Para los que no la conocen está en el cruce de dos calles tranquilas en el que una pequeña rotonda hace de centro y unión entre las áreas verdes de cada una de las cuatro esquinas. Una gran plaza cuadrada cortada en cuatro por dos calles. Siempre pensé que el que la diseñó no pensó en los niños, para los cuales esas calles son especie de barreras cuando tienen que ir a buscar una pelota, o cuando andan en bicicleta.

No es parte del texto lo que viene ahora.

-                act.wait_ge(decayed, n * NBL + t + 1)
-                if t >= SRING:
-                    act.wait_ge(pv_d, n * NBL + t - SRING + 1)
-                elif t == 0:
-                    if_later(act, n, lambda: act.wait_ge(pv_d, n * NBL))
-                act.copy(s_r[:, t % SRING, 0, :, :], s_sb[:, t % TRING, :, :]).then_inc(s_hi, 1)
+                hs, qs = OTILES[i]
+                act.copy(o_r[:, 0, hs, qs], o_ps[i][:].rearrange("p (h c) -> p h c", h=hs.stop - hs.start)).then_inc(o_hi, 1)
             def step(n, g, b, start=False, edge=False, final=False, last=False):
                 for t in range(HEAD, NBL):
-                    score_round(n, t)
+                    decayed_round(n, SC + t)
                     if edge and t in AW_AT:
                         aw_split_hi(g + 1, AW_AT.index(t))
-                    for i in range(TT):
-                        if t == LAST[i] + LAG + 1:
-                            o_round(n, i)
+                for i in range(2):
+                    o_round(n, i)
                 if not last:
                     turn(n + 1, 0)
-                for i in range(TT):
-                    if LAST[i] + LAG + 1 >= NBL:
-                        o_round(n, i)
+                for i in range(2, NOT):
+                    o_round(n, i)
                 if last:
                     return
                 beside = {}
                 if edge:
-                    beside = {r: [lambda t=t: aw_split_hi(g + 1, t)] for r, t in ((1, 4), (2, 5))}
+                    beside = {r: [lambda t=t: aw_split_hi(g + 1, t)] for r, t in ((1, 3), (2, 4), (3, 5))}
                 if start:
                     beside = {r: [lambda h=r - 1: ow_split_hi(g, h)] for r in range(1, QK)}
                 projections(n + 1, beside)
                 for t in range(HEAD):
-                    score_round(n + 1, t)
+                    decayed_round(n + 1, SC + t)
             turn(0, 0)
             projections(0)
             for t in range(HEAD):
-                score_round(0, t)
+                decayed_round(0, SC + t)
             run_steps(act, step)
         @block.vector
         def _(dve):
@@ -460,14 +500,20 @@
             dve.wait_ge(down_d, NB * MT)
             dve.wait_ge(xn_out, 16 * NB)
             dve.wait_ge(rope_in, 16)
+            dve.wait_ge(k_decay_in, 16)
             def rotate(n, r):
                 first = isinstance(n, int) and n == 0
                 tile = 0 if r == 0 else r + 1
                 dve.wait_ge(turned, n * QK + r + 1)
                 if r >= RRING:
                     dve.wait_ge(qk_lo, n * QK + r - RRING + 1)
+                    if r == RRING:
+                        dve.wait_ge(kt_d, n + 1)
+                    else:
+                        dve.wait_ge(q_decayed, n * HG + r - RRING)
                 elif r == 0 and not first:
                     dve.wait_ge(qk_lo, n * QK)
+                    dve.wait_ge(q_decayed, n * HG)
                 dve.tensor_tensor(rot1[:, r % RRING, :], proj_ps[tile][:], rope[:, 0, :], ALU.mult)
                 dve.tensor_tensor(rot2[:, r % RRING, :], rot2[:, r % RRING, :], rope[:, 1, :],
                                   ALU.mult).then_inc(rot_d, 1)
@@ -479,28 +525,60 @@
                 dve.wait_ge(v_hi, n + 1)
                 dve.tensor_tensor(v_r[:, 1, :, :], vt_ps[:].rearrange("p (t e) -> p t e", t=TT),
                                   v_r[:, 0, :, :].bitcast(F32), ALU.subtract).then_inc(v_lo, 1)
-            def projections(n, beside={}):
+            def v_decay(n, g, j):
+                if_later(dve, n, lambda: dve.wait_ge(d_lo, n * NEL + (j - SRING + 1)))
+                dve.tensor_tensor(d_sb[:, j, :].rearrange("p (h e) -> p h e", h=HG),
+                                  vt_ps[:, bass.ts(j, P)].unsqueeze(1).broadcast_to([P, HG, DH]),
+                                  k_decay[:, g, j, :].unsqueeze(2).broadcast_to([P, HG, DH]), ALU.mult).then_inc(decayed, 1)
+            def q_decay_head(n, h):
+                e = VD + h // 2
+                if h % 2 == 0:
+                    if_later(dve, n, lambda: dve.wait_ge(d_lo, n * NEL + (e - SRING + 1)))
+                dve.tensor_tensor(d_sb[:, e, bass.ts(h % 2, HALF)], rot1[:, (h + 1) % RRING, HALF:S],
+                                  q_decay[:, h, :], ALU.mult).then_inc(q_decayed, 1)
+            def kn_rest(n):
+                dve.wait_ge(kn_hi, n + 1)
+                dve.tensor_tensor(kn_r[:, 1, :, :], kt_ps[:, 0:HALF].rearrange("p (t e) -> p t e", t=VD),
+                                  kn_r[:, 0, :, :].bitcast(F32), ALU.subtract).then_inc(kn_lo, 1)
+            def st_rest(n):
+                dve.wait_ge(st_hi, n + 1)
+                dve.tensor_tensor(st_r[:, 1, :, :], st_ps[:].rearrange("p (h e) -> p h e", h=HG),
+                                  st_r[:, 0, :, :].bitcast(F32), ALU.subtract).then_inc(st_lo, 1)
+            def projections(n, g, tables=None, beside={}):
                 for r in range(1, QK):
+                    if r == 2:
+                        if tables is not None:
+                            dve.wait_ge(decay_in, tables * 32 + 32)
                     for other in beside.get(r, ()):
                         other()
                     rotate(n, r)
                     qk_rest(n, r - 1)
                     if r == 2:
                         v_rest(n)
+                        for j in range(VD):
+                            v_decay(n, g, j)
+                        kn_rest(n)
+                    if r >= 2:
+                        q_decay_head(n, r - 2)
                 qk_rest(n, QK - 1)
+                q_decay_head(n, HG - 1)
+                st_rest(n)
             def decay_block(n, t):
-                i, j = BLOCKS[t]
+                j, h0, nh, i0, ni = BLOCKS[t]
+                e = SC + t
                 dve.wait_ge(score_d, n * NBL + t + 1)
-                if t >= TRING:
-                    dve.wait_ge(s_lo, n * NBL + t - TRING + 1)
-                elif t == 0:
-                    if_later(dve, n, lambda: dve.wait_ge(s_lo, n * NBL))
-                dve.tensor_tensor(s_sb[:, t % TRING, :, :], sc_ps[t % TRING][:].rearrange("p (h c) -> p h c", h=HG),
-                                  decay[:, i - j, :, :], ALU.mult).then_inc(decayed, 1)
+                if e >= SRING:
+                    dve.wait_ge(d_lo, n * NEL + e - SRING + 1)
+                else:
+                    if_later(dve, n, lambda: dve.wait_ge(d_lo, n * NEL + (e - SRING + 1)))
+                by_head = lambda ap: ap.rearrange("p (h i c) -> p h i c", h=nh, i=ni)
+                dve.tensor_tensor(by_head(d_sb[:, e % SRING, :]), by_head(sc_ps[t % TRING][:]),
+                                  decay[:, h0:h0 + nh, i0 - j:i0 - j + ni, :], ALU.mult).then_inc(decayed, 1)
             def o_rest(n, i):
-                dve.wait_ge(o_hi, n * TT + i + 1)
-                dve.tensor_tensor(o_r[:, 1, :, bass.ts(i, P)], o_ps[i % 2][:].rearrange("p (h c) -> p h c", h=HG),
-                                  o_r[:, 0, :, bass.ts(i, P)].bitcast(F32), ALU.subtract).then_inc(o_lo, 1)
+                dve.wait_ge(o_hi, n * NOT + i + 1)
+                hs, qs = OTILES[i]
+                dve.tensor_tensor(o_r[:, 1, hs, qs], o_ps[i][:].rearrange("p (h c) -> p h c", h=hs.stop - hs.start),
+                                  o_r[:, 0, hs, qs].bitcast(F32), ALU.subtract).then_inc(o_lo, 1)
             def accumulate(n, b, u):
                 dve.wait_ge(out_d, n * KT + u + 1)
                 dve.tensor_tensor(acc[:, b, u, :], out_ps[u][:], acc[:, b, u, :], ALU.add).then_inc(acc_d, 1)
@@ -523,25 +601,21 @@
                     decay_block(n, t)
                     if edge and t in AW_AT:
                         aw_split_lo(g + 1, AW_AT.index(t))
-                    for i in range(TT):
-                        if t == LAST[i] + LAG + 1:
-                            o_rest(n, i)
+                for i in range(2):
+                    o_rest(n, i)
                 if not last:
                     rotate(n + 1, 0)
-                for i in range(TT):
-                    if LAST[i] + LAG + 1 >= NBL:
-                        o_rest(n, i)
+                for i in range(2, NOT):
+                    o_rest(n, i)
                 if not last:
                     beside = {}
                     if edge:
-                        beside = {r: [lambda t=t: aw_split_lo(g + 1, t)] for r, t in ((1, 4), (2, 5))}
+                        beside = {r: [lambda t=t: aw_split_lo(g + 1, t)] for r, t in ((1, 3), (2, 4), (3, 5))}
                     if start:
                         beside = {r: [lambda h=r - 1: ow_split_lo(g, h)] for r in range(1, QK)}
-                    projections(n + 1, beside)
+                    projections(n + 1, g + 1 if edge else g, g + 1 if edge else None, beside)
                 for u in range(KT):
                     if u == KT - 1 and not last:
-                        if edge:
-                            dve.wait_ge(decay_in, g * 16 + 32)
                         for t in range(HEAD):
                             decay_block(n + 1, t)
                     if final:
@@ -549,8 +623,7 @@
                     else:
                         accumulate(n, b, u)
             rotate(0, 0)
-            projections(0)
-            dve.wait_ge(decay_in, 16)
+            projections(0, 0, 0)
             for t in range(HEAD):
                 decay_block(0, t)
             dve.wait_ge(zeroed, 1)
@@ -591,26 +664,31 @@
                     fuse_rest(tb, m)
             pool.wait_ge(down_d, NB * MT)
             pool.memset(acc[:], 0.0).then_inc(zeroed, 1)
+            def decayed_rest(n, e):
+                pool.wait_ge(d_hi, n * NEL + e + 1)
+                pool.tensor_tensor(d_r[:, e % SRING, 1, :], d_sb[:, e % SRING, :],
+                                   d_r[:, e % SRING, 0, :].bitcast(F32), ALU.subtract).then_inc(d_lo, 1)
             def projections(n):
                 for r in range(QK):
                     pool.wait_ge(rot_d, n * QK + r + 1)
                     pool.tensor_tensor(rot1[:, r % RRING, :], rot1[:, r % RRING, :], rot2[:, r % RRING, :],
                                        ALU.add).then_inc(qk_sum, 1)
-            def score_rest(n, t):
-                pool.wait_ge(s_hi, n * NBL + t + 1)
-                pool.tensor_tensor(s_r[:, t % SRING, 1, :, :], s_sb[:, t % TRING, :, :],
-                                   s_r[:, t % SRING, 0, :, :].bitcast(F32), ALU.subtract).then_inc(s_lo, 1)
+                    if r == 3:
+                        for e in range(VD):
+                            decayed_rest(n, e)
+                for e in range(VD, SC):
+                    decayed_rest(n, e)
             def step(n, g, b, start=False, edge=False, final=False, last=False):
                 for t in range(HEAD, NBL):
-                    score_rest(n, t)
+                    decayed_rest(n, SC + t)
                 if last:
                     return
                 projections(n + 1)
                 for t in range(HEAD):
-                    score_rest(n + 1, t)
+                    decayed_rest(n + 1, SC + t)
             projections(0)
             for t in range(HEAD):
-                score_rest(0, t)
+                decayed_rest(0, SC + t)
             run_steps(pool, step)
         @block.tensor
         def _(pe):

Y lo mas llamativo es que sus limites son las medianeras de las casas que hay a su alrededor. En uno de sus laterales está la vieja casona donde funciona el instituto psiquiátrico al que jamás pensé que iba a conocer por dentro.

 

Recuerdo la primera vez que fuimos con mi amigo Toni, habremos tenido unos 12 años, era verano y estaba aburrido en mi casa en la sagrada hora de la siesta cuando sentí un silbido desde la vereda, ese silbido que formaba parte de nuestra comunicación secreta. Me asomé entreabriendo suavemente la puerta para no despertar a mis viejos.

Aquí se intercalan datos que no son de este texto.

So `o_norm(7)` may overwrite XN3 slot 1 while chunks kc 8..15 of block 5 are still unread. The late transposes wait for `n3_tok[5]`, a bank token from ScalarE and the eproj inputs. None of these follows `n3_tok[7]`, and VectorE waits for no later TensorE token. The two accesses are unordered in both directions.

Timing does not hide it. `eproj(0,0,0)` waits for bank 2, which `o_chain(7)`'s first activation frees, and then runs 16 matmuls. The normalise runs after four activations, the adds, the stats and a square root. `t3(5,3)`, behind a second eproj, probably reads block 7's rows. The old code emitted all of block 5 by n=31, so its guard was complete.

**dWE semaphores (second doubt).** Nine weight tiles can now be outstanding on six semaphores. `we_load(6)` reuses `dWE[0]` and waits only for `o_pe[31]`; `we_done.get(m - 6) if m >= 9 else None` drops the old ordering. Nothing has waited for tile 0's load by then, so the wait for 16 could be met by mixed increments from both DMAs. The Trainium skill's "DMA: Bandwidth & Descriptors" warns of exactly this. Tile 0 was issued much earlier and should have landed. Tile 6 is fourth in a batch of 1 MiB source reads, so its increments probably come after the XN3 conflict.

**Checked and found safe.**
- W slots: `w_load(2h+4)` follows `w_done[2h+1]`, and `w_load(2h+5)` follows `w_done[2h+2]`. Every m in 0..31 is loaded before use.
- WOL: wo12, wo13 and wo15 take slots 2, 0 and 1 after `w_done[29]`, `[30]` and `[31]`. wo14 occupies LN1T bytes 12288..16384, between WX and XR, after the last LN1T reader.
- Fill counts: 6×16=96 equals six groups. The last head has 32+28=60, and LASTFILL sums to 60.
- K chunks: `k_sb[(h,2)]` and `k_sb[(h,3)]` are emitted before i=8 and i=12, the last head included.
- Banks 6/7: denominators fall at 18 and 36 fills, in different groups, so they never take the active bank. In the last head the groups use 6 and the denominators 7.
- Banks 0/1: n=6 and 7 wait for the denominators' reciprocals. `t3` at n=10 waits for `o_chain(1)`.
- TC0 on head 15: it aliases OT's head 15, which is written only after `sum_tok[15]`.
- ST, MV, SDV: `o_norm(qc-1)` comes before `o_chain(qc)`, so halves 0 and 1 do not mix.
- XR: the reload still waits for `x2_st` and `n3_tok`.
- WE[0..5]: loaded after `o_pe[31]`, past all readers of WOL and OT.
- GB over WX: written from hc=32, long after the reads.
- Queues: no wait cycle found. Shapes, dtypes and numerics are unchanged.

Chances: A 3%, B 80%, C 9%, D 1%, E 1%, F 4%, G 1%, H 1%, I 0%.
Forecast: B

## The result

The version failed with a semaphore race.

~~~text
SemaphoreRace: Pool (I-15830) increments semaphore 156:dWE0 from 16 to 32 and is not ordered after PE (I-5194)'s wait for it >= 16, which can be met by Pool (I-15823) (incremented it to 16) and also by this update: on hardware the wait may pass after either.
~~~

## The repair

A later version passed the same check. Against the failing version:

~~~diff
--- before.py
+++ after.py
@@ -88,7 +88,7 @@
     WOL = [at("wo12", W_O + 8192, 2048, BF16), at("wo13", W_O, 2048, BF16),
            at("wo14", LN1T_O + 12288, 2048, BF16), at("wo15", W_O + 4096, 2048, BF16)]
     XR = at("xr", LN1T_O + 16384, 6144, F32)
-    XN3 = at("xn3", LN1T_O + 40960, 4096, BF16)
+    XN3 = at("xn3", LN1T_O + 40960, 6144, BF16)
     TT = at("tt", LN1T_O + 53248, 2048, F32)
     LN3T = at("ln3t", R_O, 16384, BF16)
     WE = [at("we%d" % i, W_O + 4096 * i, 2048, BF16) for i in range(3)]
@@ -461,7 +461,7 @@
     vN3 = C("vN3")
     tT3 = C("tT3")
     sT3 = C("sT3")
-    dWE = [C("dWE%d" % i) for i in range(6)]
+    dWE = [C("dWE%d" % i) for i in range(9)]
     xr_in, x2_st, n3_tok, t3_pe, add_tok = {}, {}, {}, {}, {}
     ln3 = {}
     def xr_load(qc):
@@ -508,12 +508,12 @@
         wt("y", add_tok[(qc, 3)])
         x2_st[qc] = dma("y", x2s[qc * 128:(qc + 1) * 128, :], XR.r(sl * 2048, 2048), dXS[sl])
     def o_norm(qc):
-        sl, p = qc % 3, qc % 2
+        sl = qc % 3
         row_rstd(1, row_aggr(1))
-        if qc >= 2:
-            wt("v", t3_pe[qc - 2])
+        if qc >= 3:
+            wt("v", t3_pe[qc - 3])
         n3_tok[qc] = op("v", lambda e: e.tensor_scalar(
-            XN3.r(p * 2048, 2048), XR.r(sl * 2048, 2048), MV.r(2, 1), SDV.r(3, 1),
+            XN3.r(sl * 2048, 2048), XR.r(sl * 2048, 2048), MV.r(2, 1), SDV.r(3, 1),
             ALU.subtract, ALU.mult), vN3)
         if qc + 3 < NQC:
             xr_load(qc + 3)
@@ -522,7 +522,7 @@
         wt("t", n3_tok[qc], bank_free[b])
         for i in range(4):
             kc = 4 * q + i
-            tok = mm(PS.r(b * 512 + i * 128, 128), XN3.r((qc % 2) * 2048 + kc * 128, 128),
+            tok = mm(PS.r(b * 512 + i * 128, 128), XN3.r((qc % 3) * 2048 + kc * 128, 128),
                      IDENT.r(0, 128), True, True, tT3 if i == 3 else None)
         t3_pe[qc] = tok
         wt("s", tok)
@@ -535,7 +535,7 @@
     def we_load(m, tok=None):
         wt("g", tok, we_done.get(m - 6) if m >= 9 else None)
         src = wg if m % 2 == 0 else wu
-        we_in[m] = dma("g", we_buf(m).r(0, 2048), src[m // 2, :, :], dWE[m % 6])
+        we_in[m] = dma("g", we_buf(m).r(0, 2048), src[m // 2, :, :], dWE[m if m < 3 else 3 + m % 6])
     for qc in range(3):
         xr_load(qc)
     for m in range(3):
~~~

Ahí estaba, montado en su bicicleta amarilla rodado 20 que ya le quedaba chica, sus ojos grandes y saltones sobresalían de su cara angulosa mirándome con impaciencia.

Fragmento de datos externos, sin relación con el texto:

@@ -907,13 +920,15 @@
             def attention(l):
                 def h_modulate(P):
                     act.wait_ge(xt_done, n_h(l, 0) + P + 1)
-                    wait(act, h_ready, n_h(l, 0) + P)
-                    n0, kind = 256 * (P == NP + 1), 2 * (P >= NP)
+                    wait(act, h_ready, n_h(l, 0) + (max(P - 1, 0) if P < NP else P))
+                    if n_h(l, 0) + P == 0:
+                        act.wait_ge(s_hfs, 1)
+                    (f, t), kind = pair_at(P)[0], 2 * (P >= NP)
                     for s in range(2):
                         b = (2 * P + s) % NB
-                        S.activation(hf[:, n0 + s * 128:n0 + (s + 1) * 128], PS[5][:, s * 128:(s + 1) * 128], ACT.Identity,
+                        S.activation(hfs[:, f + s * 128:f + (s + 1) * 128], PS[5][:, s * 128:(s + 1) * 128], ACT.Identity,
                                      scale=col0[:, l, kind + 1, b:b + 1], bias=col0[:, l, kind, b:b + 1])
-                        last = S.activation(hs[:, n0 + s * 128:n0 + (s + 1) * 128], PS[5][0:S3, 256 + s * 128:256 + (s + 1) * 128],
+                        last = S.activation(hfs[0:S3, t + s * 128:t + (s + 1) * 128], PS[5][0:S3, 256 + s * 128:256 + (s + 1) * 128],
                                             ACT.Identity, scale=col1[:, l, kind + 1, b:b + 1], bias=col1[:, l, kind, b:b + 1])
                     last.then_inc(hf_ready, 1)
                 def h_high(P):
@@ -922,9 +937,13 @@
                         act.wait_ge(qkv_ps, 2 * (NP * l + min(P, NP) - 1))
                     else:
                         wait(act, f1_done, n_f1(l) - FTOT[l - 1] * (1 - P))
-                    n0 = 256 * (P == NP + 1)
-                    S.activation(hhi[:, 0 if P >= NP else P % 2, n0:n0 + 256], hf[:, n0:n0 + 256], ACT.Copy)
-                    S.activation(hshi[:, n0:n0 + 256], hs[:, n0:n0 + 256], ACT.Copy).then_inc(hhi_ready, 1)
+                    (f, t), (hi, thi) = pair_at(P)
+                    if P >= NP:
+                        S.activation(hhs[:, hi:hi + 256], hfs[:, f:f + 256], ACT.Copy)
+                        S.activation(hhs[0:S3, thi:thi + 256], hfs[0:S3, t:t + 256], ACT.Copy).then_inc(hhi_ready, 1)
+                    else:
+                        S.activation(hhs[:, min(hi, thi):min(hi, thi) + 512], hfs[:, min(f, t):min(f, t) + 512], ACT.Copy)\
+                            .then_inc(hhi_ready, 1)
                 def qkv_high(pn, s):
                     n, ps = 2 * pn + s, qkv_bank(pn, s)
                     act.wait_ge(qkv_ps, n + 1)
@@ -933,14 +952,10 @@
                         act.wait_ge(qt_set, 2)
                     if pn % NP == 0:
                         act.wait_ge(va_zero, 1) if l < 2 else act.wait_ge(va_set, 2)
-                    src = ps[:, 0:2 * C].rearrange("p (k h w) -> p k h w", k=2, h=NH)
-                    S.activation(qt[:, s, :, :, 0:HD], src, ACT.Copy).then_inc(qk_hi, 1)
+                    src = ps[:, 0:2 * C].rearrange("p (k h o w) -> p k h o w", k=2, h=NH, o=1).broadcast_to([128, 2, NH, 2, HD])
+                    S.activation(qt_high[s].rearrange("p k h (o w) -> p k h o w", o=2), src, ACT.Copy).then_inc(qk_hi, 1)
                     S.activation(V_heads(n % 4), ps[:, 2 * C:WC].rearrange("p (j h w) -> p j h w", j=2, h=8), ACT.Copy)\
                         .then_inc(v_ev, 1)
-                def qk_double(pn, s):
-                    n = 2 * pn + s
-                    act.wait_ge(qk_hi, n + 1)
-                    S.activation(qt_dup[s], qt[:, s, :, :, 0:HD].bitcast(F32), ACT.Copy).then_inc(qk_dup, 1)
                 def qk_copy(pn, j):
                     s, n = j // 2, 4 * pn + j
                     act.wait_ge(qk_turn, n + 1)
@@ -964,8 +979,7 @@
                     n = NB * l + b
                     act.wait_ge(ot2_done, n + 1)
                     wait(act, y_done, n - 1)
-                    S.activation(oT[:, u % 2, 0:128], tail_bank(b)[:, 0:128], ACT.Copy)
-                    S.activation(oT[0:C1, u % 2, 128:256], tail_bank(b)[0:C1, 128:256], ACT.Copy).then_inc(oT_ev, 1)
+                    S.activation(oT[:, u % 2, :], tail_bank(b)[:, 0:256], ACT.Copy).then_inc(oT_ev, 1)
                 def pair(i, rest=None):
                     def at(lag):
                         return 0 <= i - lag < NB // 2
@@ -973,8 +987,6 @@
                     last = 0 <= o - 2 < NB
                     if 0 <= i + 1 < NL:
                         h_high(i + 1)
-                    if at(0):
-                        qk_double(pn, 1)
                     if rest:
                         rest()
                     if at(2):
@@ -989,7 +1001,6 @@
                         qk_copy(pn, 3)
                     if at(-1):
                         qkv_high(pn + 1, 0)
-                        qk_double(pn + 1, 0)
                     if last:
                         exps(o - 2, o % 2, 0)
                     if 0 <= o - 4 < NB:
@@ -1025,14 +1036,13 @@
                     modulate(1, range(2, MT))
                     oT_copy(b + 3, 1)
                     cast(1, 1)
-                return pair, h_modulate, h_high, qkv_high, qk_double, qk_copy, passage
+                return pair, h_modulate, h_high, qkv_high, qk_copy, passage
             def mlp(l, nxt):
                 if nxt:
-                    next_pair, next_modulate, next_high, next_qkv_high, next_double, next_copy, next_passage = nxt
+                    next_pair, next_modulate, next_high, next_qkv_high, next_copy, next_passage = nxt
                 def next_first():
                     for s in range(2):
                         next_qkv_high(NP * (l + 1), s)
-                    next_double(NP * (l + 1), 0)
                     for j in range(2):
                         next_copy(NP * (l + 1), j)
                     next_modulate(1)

– Vamos -me dijo decidido.
– A donde querés que vayamos, es la hora de la siesta.
– Dale andá a buscar la bicicleta. Te espero.
– Callate que vas a despertar a todo el mundo. Ya salgo
– Bueno, pero apurate.

Cuando se le ponía algo en la cabeza no había forma de que cambiara de opinión, y todo tenía que ser ya. Era testarudo como un burro.

Saqué mi bici que estaba en el pasillo tratando de hacer el menor ruido posible, hasta levanté la rueda trasera para que no se escuche el rozar de la cadena.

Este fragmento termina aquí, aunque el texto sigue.